5. The use as claimed in claim 3 or claim 4, wherein the inhibitor is ASN D-Arg³²-Pro³⁸.

6. The use as claimed in claim 3, wherein the antibody is antibody 5224.

7. The use as claimed in claim 1, wherein the inhibitor inhibits factor Xa activity by blocking the interaction between factor Xa and its receptor.

8. The use as claimed in claim 7, wherein the inhibitor binds to the receptor binding site of factor Xa.

9. The use as claimed in claim 8, wherein the inhibitor is an antibody or a derivative thereof.

10. The use as claimed in claim 9, wherein the antibody is antibody JC15.

11. The use as claimed in claim 7, wherein the inhibitor blocks the factor Xa binding site of the receptor.

12. The use as claimed in claim 11, wherein the inhibitor is an antibody or a derivative thereof.

13. The use as claimed in claim 12, wherein the antibody is antibody 2E1.

14. The use as claimed in claim 12, wherein the antibody is antibody B6.
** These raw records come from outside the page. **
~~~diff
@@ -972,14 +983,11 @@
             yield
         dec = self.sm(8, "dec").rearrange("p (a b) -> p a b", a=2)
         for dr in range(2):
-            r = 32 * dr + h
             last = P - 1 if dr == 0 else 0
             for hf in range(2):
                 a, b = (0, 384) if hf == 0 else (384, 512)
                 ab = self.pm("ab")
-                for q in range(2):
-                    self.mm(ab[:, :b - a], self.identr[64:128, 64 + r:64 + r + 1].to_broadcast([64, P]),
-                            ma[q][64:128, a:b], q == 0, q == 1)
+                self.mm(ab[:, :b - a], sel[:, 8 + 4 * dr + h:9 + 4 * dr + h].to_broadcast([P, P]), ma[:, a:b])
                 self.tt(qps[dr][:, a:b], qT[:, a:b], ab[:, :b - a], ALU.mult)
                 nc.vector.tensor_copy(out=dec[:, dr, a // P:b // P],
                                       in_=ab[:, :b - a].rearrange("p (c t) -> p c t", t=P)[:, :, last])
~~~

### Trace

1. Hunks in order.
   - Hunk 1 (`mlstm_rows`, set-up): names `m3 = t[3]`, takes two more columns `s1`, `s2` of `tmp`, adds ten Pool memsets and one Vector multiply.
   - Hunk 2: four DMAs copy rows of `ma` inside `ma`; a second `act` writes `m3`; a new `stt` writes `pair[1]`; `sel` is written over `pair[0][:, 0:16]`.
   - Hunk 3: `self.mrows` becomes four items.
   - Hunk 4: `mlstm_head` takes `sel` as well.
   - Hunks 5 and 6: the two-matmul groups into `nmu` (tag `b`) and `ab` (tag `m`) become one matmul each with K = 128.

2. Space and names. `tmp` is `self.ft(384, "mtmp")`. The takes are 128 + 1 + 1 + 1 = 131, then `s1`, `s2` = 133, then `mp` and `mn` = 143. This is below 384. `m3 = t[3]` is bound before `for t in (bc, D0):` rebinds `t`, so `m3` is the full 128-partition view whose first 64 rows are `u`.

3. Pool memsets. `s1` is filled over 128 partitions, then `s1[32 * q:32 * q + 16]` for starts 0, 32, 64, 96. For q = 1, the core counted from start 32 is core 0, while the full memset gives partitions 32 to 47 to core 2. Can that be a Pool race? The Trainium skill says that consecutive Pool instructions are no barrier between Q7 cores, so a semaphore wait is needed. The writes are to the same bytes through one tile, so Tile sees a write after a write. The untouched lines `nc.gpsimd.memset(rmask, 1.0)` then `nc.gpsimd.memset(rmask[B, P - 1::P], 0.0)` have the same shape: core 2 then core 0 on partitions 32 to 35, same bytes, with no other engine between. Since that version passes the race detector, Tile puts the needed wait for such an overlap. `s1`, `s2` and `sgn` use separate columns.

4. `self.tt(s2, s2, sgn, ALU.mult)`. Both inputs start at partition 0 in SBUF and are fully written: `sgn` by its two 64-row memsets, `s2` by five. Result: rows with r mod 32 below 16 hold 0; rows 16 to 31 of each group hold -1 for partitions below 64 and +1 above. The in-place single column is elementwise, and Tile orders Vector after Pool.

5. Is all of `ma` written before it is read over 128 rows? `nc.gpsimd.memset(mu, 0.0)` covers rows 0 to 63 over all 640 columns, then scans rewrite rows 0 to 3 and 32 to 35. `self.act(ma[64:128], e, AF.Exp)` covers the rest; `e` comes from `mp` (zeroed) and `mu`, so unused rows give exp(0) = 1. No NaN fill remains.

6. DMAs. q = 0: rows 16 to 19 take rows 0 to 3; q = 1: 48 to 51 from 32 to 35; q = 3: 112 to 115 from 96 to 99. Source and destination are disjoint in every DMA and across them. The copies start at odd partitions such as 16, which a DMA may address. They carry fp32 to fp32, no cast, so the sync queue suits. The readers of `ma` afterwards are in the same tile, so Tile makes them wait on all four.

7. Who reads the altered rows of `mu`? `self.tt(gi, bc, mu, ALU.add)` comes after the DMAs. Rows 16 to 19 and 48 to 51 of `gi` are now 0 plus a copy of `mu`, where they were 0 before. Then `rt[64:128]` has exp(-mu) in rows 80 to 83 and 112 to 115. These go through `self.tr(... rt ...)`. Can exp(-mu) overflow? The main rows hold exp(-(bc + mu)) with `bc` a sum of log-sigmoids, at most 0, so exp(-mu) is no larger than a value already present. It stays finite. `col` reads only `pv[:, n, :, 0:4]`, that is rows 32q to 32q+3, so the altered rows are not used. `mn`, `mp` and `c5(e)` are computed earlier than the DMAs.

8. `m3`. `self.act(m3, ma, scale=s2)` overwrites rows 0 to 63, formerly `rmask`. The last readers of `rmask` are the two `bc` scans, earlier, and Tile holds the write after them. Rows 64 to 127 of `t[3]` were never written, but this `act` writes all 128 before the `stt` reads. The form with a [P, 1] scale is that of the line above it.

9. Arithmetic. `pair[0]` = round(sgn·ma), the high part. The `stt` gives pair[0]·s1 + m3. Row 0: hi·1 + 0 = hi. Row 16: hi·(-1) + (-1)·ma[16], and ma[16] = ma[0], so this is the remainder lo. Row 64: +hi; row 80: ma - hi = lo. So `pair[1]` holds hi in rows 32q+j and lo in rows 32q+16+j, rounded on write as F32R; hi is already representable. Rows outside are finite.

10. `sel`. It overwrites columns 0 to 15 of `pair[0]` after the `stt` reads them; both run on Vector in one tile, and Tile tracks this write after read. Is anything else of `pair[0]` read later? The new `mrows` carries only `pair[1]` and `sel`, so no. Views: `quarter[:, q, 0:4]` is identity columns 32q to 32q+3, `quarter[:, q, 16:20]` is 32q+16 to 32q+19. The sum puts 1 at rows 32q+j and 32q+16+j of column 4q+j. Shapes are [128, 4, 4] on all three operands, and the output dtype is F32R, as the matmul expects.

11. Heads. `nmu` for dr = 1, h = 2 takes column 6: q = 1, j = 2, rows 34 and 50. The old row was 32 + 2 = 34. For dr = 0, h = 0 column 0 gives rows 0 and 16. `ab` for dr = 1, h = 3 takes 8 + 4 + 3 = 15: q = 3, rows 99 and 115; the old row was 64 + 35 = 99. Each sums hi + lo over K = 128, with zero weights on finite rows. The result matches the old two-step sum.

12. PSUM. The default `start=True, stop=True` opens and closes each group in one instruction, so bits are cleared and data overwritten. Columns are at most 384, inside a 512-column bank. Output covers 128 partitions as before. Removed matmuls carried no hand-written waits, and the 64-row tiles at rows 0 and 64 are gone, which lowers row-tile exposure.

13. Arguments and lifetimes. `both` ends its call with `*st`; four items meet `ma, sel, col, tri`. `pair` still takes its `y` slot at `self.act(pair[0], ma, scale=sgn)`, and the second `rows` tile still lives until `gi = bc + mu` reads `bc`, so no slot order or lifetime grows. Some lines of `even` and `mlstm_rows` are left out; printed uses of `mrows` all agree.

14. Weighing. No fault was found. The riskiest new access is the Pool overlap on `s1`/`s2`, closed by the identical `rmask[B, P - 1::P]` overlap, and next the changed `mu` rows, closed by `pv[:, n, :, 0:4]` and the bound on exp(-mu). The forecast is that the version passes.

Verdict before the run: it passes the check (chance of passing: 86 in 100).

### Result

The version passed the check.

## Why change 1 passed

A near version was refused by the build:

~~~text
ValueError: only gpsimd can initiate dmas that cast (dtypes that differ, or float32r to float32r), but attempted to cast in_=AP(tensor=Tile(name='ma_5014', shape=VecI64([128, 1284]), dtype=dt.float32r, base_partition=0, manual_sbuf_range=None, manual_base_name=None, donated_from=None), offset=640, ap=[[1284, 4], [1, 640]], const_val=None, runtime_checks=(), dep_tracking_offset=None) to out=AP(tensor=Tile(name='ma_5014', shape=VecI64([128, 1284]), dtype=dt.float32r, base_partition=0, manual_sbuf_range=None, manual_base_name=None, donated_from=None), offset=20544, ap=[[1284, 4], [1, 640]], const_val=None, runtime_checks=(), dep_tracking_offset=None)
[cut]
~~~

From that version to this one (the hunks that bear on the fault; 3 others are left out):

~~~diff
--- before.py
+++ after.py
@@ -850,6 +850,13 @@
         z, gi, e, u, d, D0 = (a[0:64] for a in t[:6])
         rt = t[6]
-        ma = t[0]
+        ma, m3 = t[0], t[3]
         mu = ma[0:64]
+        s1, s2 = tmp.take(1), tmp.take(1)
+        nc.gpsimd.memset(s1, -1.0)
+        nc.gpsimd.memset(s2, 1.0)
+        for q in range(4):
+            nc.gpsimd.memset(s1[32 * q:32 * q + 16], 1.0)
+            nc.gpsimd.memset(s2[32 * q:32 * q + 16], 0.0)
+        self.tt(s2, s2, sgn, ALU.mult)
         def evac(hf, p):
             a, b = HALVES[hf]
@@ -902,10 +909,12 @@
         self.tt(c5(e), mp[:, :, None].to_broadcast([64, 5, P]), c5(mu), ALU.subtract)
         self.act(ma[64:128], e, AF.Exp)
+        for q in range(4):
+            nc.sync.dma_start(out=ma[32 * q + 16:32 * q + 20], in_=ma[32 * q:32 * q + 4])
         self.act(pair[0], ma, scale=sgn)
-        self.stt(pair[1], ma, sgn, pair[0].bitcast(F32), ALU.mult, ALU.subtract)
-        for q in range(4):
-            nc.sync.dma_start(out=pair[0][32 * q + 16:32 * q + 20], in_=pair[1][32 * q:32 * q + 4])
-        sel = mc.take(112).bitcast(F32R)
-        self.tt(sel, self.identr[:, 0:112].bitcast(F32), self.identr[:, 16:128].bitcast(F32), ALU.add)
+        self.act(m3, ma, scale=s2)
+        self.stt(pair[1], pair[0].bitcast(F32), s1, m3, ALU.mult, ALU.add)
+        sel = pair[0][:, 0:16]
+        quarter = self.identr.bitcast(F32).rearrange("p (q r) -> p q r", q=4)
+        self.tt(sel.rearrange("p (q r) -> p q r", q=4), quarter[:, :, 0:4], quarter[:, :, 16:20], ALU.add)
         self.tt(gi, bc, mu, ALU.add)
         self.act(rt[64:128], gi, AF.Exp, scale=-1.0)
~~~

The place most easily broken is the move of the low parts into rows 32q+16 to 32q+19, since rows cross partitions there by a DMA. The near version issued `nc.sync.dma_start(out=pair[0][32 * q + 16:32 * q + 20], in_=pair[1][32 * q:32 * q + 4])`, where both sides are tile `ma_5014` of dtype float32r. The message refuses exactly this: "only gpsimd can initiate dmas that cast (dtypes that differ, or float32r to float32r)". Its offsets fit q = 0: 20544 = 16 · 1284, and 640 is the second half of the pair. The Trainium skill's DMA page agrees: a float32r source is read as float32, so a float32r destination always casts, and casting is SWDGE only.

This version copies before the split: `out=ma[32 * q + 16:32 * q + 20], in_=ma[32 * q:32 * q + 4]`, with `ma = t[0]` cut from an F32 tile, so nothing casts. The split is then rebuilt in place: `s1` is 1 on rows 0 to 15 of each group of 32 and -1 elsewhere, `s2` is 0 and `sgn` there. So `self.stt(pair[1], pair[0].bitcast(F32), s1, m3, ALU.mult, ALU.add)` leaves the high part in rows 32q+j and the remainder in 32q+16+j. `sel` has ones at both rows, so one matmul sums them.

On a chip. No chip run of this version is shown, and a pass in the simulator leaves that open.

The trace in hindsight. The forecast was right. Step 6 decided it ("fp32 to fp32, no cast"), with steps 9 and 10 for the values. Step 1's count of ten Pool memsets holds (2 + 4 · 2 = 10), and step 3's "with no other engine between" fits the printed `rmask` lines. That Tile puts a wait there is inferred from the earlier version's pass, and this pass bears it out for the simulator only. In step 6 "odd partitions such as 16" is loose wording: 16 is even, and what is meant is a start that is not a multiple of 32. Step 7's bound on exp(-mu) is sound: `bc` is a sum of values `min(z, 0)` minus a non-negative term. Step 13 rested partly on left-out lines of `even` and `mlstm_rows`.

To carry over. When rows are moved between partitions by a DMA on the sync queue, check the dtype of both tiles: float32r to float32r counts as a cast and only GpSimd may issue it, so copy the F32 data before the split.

15. The use of an inhibitor of factor Xa activity in the production of a medicament for use in a method of preventing or treating a disease by inhibiting the factor Xa-associated stimulation of fibroblast proliferation and/or the factor Xa-associated stimulation of procollagen production by fibroblasts.

16. The use of an inhibitor of factor Xa activity in the production of a medicament for the prevention or treatment of collagen deposition resulting from factor Xa-associated stimulation of fibroblasts.

17. A method for treating or preventing organ damage caused by factor Xa-associated stimulation of fibroblasts resulting in the proliferation of fibroblasts and/or the production of procollagen by fibroblasts disease in a mammalian patient, which method comprises the step of administering a pharmaceutically effective amount of an inhibitor of factor Xa activity as defined in any of claims 1 to 14 to the mammalian patient.